Nam also noted that the global economy has experienced several shocks in recent days as energy prices surged and financial and asset markets fluctuated strongly.

These developments have largely been driven by escalating tensions in the Middle East, which are adding further inflationary pressure in many countries.

Major central banks around the world, including the US Federal Reserve, have become much more cautious about cutting interest rates. The Reserve Bank of Australia is even considering raising rates as early as March 2026 to control inflation.

"This has created pressure on the exchange rate and the domestic monetary market," Nam said, adding that these factors are expected to continue increasing risks to global growth and inflation, thereby directly and negatively affecting Vietnam.

In particular, inflationary pressure is rising as global oil prices climb, pushing domestic fuel prices higher.

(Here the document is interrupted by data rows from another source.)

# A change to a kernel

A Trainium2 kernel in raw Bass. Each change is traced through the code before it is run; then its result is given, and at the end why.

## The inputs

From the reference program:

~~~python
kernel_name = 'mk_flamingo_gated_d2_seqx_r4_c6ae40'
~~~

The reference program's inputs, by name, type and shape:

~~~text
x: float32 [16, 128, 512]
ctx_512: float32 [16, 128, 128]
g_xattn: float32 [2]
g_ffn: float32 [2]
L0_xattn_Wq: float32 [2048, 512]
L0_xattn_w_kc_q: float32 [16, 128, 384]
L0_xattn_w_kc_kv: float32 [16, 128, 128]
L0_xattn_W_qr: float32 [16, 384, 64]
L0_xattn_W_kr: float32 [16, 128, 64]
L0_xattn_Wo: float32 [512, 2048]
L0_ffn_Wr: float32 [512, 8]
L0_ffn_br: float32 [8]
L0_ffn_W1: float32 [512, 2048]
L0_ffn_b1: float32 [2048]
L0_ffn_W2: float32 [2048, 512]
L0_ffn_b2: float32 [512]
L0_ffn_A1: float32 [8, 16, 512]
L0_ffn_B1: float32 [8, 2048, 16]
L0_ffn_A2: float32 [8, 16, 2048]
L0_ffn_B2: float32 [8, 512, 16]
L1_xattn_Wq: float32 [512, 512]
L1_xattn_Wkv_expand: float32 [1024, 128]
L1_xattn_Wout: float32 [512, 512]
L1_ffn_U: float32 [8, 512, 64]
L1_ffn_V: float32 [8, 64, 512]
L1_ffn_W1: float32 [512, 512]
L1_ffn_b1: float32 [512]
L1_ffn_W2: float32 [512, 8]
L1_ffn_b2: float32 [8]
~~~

Maintaining macroeconomic stability and controlling inflation

In this context, maintaining a firm commitment to inflation control is essential to anchor inflation expectations and strengthen confidence among citizens, businesses and foreign investors in a stable macroeconomic environment.

Such stability provides the foundation for production and business activities that support economic growth.

Under these conditions, the State Bank of Vietnam will continue focusing on improving the effectiveness of monetary policy implementation to pursue its core objectives: controlling inflation and maintaining macroeconomic stability.

"Practical experience from both the world and Vietnam shows that high economic growth is meaningful and sustainable only when macroeconomic stability is maintained and inflation is effectively controlled," Nam said.

He added that the central bank will continue implementing policy solutions that have previously proven effective.